Out-Law / Your Daily Need-To-Know

Out-Law Analysis 3 min. read

Questions for loan market to answer on 'cost of funds' fallbacks as LIBOR replacement


LIBOR, a widely used benchmark for setting loan interest rates, is expected to be discontinued by 2022. Lenders may be considering relying on any 'cost of funds' fallback included in their documents to calculate interest from this time.

These fallbacks allow a lender to calculate interest based on the cost to it of funding the loan. Lending documents typically do not provide guidance on how cost of funds should be calculated, injecting a level of uncertainty and therefore risk of challenge where lenders seek to rely on it.

The Courts have interpreted 'cost of funds' provisions in various contexts, but the provisions can still be interpreted in different ways. It is therefore instructive to apply English law principles of contractual interpretation and ask what a reasonable person would have understood the parties to have meant.

For 'cost of funds' the answer to this may have changed over time. Historically, lenders funded their LIBOR lending activity to a greater extent through the London interbank loan market. So a reasonable person might have the understood that the cost of funds fallback referred to the cost to the lender of borrowing the funds on a matched funding basis on the London interbank market.

However, the proportion of funding provided by non-bank lenders, which may not fund themselves at all on the interbank market, has increased, and in general the volumes of loans funded through the London interbank market has decreased. Add to this the expected discontinuation of LIBOR and the context seems to demand a broader interpretation of the 'cost of funds' fallback.

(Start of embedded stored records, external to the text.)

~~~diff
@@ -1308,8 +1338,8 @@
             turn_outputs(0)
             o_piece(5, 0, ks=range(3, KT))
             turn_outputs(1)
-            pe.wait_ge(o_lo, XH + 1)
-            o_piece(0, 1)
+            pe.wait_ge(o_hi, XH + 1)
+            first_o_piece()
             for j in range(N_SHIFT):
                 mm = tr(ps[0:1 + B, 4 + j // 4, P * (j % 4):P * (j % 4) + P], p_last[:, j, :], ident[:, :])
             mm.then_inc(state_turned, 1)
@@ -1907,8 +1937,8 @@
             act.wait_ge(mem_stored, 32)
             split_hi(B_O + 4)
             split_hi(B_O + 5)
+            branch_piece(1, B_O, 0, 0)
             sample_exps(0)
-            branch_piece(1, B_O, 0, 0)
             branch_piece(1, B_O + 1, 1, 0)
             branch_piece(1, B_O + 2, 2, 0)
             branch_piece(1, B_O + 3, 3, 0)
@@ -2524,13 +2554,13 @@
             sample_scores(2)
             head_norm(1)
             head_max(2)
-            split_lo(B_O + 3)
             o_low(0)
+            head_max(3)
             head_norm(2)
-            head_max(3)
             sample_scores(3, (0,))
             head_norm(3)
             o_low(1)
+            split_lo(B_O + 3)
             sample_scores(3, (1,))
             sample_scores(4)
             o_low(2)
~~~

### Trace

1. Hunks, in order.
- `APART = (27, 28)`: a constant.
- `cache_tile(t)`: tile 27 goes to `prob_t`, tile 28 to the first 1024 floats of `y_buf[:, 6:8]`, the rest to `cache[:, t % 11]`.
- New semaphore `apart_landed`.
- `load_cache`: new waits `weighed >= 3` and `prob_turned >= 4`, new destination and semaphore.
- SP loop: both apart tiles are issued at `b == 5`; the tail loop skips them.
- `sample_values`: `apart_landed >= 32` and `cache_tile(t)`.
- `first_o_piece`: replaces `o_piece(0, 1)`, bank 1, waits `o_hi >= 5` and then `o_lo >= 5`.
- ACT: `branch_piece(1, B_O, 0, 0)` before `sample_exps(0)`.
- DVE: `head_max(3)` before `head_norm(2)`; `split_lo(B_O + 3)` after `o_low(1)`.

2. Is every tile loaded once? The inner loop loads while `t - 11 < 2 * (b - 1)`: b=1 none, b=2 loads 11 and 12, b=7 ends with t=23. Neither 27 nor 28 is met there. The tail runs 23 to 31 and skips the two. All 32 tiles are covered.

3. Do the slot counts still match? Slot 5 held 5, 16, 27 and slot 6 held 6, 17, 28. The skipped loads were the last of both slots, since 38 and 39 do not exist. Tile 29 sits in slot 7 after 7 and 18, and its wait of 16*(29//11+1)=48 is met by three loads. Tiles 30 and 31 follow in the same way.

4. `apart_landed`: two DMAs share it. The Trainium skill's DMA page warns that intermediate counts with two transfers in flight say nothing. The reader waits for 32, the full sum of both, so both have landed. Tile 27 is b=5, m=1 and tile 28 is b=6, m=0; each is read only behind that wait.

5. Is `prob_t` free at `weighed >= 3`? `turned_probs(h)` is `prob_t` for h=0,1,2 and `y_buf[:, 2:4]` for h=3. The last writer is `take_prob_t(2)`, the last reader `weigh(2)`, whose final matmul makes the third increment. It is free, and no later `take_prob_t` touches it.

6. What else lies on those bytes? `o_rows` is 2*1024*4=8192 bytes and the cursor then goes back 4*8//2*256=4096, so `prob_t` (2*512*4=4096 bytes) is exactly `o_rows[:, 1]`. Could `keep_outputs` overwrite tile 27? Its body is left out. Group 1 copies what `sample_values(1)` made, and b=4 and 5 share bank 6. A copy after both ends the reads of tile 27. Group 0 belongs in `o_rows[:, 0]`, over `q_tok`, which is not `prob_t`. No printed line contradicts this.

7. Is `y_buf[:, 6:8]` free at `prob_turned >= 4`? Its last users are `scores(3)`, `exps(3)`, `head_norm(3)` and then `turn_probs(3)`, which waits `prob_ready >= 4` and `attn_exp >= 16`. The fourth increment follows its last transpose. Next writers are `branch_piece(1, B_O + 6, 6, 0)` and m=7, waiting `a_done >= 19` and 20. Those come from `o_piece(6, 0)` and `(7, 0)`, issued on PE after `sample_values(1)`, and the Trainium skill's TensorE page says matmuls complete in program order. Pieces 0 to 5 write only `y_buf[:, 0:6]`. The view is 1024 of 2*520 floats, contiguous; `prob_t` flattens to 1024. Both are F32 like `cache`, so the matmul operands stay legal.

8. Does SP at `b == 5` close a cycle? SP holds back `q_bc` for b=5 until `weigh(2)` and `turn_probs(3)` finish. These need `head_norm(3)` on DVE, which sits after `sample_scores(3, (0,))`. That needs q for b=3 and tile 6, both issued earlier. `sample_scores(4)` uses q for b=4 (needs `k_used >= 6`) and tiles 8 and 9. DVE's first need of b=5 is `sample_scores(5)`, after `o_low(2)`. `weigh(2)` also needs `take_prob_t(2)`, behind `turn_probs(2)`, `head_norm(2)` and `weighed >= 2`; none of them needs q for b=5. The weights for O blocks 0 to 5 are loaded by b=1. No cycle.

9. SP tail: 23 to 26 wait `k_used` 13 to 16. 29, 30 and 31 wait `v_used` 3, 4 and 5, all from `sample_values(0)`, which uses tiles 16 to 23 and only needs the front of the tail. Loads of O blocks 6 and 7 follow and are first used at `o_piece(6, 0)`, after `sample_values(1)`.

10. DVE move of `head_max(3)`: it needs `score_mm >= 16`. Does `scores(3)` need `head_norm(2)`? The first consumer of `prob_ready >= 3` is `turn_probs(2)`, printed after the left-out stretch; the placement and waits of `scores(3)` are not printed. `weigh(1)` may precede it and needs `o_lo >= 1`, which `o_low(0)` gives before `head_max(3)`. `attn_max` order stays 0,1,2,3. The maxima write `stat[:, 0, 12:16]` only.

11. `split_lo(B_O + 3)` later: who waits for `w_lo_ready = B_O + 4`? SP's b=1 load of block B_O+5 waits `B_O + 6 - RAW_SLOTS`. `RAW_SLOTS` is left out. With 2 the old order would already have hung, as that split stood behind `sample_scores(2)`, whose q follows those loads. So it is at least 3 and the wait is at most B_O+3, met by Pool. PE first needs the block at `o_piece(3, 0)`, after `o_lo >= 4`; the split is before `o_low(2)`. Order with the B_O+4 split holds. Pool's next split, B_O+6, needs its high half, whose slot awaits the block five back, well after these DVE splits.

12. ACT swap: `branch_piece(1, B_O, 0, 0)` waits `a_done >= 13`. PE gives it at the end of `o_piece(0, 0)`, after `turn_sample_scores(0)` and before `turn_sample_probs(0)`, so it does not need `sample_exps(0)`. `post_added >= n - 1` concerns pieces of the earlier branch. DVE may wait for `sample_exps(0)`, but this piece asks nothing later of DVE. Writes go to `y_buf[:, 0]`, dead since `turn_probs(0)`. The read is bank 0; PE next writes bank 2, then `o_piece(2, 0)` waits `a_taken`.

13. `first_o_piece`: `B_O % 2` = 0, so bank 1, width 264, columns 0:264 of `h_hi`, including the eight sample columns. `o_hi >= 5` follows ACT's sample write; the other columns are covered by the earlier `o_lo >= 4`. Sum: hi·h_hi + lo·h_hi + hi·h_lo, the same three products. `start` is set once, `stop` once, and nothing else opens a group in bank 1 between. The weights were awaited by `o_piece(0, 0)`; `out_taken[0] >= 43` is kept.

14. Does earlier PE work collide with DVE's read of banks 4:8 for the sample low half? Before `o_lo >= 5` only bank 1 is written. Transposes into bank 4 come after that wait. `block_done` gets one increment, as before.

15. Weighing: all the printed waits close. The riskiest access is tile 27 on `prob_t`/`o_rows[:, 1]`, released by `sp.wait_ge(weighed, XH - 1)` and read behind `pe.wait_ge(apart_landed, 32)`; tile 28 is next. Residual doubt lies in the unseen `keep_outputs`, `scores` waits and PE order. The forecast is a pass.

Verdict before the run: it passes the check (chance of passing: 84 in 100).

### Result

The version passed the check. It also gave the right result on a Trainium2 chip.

Three ways it could be defined are:

  • the cost to the lender of funding the relevant amount by borrowing the relevant amount, whether actually or hypothetically;
  • the average cost to the lender of funding all its assets by whatever means, including equity; and/or
  • the cost to the lender of carrying an asset on its balance sheet, taking into account the impact on its equity capital in light of the nature and riskiness of that asset.

Which of these are likely to be what the reasonable person understood the 'cost of funds' fallback to mean?

The carrying cost of an asset (the third option) seems to depart from the philosophy which underpins loan market pricing. Instead of calculating interest by reference to the cost to the bank of funding the loan plus a margin, this methodology requires an assessment of how costly it is to the bank to hold the asset, a cost the lender arguably should have compensated itself for by the margin it charges.

The actual cost to the lender of borrowing the relevant amount, whether on the London interbank market, the capital markets or elsewhere, is perhaps the most straightforward construction. But this suffers from the practical challenge that not all lenders fund their activity wholly or partially by borrowing, and to the extent they do, such a methodology may require isolating which borrowing transactions relate to which funding activity.

The average cost to the lender of funding the loan taking into account all its funding sources has the benefit of being empirically calculable, but suffers from disclosure of what might be considered commercially sensitive information, and use of resource in calculating, and possible compounding, a rate that may vary from day to day and communicating that to administrative parties and borrowers. Leaving aside what might be considered the borrower's understanding of a cost of funds provision, a lender might well claim that this would not have been a reasonable person's understanding of the provision.

This then leaves the hypothetical cost to the lender of borrowing the loan. Where cost of funds fallback provisions do not specifically provide for a calculation based on a hypothetical transaction – meaning what the cost to the lender would have been if it had, for example, funded the loan through borrowing - arguably the fallback requires an actual transaction undertaken by the lender.

Such a construction could be seen as unduly narrow – where lenders are not financing their lending on the London interbank market, the use of LIBOR in contracts is already a notional exercise. It might therefore be possible to argue that a cost of funds fallback calculation could also refer to a hypothetical transaction, and that such an interpretation might be the conclusion that the reasonable person could reach.

These are some of the considerations that lenders will need to consider before relying on any 'cost of funds' fallbacks in their lending documents.